● Provided records:
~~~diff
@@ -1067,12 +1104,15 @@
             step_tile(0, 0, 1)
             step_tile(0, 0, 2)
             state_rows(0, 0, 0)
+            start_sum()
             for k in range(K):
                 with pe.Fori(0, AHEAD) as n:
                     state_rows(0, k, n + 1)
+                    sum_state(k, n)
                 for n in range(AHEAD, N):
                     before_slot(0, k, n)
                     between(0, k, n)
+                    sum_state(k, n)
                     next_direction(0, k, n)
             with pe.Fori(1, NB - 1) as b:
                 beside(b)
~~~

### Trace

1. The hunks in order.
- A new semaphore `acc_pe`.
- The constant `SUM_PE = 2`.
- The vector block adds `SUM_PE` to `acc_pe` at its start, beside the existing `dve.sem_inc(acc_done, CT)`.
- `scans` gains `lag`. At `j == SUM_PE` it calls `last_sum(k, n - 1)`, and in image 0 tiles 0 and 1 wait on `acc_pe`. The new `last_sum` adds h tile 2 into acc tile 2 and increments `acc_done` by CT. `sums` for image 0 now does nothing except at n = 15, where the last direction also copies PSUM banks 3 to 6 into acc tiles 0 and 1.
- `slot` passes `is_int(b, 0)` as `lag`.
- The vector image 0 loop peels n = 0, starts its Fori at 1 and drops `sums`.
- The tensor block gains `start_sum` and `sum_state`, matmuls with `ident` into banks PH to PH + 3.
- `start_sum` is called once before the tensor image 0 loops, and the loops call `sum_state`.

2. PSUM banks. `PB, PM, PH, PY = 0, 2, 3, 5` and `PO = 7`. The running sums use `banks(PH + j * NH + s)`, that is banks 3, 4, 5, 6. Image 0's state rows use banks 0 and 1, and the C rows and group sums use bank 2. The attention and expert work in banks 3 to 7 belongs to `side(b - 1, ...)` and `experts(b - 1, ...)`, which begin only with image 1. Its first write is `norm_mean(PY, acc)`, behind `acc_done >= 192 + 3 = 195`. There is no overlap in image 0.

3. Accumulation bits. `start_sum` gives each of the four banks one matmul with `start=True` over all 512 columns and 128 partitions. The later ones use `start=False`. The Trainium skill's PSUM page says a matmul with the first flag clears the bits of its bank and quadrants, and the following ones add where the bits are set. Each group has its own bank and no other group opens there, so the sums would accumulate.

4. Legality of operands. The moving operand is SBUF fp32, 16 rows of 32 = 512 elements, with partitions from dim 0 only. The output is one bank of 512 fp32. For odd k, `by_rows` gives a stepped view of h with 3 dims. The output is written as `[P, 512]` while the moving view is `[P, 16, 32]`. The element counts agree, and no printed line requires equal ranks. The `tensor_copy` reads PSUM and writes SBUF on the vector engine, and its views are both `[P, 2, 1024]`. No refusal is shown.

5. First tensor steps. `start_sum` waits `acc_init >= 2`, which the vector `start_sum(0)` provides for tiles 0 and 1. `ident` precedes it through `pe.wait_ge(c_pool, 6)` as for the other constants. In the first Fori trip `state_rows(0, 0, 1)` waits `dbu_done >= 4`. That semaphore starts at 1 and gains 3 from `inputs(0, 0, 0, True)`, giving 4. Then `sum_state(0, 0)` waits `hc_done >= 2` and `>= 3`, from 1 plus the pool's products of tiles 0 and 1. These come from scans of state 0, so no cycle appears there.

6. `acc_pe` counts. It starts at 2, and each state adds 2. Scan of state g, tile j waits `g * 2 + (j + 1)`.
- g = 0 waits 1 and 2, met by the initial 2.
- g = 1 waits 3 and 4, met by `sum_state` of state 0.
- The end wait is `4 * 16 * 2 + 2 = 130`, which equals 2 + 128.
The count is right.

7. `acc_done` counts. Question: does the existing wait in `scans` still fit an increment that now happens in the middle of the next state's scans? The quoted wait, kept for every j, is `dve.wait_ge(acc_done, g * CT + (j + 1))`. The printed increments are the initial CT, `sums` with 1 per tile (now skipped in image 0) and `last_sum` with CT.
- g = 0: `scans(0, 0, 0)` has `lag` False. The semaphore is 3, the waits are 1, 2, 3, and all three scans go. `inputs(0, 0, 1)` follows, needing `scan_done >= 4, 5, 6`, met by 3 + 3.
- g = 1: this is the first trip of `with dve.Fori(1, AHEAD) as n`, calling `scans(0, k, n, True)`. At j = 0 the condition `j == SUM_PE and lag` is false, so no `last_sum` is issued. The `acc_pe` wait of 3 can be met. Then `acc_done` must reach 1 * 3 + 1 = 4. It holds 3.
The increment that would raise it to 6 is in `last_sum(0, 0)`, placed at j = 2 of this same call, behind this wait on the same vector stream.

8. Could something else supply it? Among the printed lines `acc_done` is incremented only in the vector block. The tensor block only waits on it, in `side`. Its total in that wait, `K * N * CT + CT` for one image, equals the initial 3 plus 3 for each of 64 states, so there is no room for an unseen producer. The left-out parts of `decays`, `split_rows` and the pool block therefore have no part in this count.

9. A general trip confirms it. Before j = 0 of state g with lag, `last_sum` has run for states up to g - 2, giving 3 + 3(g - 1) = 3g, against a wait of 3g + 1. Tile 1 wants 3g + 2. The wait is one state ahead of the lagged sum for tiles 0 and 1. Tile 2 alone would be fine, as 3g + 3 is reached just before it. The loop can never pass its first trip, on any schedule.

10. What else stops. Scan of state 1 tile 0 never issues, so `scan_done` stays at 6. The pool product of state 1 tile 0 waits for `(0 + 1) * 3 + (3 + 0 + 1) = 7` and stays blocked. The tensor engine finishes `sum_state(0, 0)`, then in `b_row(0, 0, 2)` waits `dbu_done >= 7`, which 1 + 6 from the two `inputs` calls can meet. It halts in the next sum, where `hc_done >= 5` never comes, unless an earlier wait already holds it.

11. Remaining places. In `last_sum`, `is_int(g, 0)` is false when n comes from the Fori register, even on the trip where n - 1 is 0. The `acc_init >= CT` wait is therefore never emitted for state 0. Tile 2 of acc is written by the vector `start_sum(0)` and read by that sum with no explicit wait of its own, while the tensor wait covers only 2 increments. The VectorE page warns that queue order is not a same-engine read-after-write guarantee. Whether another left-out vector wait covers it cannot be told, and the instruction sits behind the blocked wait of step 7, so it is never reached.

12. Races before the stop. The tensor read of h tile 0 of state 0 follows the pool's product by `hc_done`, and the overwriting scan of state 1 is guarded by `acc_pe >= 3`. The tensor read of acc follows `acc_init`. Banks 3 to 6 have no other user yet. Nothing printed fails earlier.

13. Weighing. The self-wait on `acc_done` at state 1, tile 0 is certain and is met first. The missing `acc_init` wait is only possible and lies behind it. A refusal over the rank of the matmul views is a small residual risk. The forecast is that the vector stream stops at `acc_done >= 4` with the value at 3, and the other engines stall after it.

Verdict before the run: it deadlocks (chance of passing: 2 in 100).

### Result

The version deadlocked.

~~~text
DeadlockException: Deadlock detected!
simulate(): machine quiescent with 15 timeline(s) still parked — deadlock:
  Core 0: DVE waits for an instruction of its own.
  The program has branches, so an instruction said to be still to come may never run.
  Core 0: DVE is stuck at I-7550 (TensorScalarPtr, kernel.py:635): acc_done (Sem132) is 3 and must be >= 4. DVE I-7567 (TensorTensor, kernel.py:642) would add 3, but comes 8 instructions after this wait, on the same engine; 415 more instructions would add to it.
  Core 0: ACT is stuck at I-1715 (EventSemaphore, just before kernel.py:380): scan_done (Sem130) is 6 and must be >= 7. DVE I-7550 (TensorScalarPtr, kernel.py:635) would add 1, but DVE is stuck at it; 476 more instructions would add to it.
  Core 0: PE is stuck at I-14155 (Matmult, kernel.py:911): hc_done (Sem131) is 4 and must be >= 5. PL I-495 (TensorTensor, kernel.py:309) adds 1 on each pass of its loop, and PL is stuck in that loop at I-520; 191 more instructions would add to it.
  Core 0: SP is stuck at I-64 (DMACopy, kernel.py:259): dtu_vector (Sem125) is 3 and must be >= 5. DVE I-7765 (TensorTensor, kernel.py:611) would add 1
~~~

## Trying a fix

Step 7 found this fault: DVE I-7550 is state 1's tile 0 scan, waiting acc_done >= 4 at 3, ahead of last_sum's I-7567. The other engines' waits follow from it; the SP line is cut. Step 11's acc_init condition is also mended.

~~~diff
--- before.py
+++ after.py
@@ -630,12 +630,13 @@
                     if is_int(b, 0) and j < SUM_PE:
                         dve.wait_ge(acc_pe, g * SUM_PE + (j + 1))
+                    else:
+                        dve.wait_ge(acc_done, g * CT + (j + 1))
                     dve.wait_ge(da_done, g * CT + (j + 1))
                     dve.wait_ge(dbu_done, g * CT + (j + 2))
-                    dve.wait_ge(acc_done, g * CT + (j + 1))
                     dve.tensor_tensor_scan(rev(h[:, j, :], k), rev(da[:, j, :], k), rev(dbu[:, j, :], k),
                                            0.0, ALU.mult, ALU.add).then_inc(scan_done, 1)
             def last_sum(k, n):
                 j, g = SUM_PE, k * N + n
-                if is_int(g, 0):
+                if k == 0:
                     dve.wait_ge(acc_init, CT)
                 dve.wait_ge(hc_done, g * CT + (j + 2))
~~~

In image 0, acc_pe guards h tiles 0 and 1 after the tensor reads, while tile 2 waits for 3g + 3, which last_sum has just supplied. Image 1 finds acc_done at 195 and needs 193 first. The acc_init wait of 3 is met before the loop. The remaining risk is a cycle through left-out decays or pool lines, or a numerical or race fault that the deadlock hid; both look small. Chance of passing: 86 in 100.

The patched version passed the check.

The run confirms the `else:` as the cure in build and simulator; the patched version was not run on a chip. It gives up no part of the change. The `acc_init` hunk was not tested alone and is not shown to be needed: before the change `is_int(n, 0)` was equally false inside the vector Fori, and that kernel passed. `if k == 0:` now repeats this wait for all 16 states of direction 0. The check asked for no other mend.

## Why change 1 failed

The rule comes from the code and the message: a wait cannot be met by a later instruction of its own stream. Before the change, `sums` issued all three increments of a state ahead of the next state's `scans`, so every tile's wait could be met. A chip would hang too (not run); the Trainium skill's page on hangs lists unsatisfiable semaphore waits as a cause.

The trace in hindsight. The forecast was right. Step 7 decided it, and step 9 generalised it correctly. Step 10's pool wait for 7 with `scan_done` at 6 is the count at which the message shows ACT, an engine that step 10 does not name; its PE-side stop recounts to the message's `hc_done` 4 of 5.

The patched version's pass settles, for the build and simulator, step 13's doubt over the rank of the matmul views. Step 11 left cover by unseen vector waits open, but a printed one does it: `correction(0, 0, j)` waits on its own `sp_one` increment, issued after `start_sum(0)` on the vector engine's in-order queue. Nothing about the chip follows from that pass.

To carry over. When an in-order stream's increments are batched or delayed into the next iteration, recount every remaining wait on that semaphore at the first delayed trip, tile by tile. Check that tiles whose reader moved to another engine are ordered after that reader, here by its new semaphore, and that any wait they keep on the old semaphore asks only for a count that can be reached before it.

● Work order: Would you quote everything above from the line containing "- g = 0 waits 1 and 2, met by the initial 2." down to the line containing "counts. Question: does"? Include both of those lines and nothing else.

● Task answer:
- g = 0 waits 1 and 2, met by the initial 2.
- g = 1 waits 3 and 4, met by `sum_state` of state 0.
- The end wait is `4 * 16 * 2 + 2 = 130`, which equals 2 + 128.
The count is right.

7. `acc_done` counts. Question: does the existing wait in `scans` still fit an increment that now happens in the middle of the next state's scans? The quoted wait, kept for every j, is `dve.wait_ge(acc_done, g * CT + (j + 1))`. The printed increments are the initial CT, `sums` with 1 per tile (now skipped in image 0) and `last_sum` with CT.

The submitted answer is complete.